Scotland head coach Gregor Townsend is at the opposite end of the Six Nations experience spectrum as he faces into his second championship at the helm having lifted the Scots to third in 2018, matching their best finish since Italy joined the tournament in 2000.
He and Italy boss Conor O’Shea are the two coaches who can confidently predict they will still be in charge of their teams beyond the World Cup this autumn but the former Scotland fly-half expects those teams with different arrangements in place to be fully focused on the task at hand.
Townsend sees it in simplistic terms. “You play for your country and do as well as you can for your country.”
But he does believe first-round opponents Italy, who visit Murrayfield on Saturday evening can get some motivation from the possibility it may be the last hurrah for their talismanic skipper Sergio Parisse.
“They’ve got one of the best ever players to play in the Six Nations and maybe it could be his last Six Nations. He’s a talisman, a player that would walk into any other nation’s team. With him available they are a more dangerous team.”

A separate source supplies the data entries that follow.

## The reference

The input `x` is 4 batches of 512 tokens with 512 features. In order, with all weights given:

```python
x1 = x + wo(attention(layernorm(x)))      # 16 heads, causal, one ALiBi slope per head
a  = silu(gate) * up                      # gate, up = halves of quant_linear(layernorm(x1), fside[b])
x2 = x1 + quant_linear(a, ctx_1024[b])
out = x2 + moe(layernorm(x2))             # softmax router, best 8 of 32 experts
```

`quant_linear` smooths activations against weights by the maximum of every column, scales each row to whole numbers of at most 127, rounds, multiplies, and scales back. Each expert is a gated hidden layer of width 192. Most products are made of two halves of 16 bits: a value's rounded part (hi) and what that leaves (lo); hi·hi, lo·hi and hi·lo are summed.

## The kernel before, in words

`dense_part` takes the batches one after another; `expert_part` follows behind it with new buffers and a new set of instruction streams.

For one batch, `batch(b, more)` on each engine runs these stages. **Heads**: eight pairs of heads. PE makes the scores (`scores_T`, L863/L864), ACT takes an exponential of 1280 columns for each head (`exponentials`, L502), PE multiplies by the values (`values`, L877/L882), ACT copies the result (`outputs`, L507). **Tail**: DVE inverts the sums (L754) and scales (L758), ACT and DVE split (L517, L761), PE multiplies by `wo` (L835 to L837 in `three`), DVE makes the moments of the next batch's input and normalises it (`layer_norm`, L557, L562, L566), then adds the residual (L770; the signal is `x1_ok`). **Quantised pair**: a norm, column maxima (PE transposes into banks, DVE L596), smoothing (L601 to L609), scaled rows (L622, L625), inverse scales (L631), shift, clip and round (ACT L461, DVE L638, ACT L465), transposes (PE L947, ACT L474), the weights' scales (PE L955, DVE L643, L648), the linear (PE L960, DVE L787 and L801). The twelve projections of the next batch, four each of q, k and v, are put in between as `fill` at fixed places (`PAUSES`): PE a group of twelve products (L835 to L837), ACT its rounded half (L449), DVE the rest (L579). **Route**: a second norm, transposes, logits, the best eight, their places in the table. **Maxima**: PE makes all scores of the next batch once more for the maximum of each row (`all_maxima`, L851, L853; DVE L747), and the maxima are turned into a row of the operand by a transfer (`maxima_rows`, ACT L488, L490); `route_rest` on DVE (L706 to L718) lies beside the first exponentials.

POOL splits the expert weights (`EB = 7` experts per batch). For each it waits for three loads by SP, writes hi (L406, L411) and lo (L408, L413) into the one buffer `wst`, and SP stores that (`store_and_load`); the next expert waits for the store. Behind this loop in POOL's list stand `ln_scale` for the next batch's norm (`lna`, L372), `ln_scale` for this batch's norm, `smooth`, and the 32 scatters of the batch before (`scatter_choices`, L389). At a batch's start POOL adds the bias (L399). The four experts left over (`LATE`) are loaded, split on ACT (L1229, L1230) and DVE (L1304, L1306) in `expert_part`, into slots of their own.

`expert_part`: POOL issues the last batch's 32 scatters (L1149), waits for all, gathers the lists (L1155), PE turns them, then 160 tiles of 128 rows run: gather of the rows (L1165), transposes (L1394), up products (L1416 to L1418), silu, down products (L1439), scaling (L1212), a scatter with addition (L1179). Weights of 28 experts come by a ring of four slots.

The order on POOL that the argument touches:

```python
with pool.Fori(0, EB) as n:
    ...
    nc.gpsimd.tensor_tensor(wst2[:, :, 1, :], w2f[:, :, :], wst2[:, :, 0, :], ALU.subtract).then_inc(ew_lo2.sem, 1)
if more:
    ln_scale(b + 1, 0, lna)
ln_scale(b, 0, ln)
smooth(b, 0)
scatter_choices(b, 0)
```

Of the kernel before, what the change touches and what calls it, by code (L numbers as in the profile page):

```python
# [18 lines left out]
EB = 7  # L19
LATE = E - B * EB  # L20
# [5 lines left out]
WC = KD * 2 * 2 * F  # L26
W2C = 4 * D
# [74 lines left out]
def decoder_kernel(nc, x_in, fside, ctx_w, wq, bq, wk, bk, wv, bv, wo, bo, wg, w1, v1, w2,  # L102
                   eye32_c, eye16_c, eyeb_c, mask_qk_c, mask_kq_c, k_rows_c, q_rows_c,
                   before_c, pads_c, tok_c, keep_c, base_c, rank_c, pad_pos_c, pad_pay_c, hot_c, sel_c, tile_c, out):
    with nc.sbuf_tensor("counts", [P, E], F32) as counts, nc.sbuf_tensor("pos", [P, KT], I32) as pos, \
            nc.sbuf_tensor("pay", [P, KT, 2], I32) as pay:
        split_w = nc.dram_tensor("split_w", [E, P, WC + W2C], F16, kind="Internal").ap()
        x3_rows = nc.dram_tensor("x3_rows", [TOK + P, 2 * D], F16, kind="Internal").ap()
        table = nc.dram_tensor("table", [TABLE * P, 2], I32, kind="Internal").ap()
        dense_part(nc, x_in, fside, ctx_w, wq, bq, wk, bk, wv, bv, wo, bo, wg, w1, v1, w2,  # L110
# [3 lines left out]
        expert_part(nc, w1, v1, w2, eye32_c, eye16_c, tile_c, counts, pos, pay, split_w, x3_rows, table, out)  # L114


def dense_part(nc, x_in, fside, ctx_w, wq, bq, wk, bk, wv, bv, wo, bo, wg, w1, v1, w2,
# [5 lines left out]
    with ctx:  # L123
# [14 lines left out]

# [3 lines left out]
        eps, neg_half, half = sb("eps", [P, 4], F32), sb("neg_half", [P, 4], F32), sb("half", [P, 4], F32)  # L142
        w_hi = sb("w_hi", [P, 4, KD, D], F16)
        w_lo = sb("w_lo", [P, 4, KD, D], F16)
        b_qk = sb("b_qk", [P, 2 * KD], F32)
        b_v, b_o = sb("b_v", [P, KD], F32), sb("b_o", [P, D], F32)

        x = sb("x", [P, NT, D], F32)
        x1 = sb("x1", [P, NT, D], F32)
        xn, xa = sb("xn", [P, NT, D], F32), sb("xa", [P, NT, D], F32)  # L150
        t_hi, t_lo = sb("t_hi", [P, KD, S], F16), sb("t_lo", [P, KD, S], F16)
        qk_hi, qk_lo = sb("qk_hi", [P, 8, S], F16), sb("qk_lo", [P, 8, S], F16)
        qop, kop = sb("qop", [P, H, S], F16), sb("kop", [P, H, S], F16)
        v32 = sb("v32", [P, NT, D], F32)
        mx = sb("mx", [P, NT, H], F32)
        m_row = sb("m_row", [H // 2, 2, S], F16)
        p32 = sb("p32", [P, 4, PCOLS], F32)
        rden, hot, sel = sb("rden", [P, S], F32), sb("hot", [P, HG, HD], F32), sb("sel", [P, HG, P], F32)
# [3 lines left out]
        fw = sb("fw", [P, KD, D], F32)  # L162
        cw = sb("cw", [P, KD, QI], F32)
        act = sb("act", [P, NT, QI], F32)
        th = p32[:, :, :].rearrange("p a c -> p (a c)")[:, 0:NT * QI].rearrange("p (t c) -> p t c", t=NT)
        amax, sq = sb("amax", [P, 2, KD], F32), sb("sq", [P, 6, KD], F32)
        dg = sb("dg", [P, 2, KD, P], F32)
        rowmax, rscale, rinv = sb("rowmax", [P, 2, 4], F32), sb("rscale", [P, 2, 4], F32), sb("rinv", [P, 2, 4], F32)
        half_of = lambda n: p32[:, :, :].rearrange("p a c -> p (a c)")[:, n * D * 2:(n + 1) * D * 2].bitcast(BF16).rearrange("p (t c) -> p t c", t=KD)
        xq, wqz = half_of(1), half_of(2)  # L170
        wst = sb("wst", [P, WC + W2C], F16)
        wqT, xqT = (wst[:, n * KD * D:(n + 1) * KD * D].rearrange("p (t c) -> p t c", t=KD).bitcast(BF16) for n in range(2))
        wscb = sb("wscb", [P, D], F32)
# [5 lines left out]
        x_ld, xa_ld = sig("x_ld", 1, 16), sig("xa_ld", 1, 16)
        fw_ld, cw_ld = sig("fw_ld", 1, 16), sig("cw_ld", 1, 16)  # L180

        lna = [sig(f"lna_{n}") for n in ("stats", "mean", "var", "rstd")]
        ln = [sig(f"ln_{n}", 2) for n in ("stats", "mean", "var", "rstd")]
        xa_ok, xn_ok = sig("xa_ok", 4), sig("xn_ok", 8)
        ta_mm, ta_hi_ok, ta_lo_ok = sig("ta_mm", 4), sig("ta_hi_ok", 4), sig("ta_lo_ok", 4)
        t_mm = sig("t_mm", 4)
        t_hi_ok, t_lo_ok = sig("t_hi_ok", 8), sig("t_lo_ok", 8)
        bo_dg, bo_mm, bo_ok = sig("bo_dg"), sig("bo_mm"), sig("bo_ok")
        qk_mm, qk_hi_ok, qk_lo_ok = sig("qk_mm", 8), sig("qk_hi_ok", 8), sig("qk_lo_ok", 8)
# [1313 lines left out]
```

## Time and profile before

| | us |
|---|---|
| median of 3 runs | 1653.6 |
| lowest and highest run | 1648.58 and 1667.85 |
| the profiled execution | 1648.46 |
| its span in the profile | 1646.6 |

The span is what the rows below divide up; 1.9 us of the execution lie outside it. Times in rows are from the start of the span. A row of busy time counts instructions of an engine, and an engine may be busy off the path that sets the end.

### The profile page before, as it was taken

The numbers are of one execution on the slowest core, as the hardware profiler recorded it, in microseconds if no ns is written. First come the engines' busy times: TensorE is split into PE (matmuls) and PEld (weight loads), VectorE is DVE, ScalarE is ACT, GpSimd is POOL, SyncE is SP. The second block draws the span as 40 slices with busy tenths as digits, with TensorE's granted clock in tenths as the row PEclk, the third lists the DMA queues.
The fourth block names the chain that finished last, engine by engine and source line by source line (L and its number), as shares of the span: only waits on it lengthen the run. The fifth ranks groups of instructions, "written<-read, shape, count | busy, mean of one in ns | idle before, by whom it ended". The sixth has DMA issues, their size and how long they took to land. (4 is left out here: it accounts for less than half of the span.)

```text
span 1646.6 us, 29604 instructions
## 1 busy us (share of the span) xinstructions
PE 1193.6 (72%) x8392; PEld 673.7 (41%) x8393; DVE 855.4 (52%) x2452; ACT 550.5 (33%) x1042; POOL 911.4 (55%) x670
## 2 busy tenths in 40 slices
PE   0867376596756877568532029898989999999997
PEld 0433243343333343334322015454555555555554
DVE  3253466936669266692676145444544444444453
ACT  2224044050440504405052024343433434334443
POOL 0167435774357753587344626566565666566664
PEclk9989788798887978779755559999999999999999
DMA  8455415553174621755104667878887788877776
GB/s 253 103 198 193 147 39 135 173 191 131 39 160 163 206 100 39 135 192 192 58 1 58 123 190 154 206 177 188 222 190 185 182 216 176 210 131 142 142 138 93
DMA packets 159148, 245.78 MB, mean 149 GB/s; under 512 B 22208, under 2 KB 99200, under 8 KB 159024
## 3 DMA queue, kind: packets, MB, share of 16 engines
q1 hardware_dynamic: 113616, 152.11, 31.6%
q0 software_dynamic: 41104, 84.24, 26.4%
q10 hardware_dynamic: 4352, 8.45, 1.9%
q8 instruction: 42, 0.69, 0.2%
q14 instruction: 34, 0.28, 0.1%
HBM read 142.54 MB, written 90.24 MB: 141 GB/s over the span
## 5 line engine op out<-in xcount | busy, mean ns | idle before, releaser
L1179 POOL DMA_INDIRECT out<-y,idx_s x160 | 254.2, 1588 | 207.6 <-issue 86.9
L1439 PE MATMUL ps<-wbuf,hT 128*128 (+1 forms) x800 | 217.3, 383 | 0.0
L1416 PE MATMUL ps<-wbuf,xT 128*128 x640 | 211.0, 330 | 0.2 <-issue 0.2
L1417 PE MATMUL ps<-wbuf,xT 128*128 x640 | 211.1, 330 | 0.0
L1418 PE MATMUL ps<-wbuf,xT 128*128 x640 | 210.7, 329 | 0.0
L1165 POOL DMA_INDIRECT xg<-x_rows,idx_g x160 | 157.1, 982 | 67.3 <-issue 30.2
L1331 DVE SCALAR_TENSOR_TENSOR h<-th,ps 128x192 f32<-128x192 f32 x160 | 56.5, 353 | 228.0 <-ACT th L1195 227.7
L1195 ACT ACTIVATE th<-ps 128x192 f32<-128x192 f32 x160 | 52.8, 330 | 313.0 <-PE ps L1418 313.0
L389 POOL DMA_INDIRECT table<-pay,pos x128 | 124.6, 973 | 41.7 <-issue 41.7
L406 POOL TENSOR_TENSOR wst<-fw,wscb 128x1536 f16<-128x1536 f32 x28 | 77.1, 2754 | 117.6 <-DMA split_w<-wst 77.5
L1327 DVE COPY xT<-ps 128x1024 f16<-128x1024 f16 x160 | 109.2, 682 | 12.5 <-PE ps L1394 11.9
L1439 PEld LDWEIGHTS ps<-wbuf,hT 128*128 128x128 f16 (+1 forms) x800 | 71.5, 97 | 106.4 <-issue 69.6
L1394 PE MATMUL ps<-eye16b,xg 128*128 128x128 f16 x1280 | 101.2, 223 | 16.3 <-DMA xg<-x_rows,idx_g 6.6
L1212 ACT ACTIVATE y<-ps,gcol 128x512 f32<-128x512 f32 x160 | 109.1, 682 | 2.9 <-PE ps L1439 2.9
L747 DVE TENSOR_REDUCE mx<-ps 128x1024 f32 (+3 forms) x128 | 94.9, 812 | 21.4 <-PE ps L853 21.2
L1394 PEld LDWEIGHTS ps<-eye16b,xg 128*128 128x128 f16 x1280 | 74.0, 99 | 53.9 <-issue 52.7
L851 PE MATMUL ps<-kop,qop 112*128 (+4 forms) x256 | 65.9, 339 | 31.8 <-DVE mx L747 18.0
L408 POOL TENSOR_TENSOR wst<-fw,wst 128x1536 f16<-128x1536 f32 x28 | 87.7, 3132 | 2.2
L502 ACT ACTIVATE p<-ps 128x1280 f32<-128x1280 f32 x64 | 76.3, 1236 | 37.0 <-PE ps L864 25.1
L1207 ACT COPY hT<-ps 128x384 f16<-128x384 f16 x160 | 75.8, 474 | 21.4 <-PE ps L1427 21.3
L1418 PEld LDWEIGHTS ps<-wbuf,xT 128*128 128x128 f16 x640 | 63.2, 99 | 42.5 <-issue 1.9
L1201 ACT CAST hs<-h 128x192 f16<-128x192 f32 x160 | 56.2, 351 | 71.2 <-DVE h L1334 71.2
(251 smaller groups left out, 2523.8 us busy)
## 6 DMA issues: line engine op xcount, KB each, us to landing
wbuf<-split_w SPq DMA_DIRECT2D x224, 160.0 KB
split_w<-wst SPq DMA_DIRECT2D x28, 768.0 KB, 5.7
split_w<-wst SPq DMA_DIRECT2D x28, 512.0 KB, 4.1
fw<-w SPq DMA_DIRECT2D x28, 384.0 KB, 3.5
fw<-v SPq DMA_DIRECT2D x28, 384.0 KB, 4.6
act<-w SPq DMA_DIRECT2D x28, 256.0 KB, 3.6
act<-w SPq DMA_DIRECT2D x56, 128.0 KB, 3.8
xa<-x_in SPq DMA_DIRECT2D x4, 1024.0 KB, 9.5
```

No. 8 Parisse has played more Six Nations minutes, 5,141, since his 2004 debut against England, than any other player and will this weekend make a record 66th championship start to eclipse Brian O’Driscoll should he, as expected, lead the Azzurri in Edinburgh.
Sitting next to O’Shea, the fifth Italy head coach he has played under and whose contract runs to end of next year’s Six Nations, he echoed Townsend’s view that knowing a coach or player is leaving will not have a detrimental impact on the team.
“It’s really personal for every single coach. The last World Cup I played we knew before that that the coach (Jacques Brunel) was going to leave but it doesn’t change our approach. The coach shows he’s still involved even if he knows he’s going to change job after the tournament and leave the national team.”
Whether Eddie Jones remains in charge of the England team beyond this upcoming World Cup is less certain, despite the two-year RFU contract he signed a year ago through to 2020. Yet the Australian who led the Red Rose to a Grand Slam in 2016 and successful championship defence in 2017 said his future or that of any of the other coaches would have no impact on their players’ mindsets.
“I don’t think so. All the teams are focused on training well and how they can be at their best for the first game,” Jones said. “No-one is thinking about ‘this is going to be his last game, what are we going to do special for him’.
“We’re talking about the most highly motivated, most professional players in Europe playing for their countries. They don’t need special things to want to be better.
“There’s a sign out there saying it’s the greatest tournament in the world. Four years ago I wouldn’t have said that but having been involved in it there’s nothing like this tournament. The intensity, the contest, how much it means to people, it’s a real honour to be involved in it.”
If that sounded wistful and hinted at an early exit, Jones quickly snapped out of the moment, adding: “I might be in it for another 10 years, who knows? I don’t know what I’m going to do. That’s not a concern for me or the team.”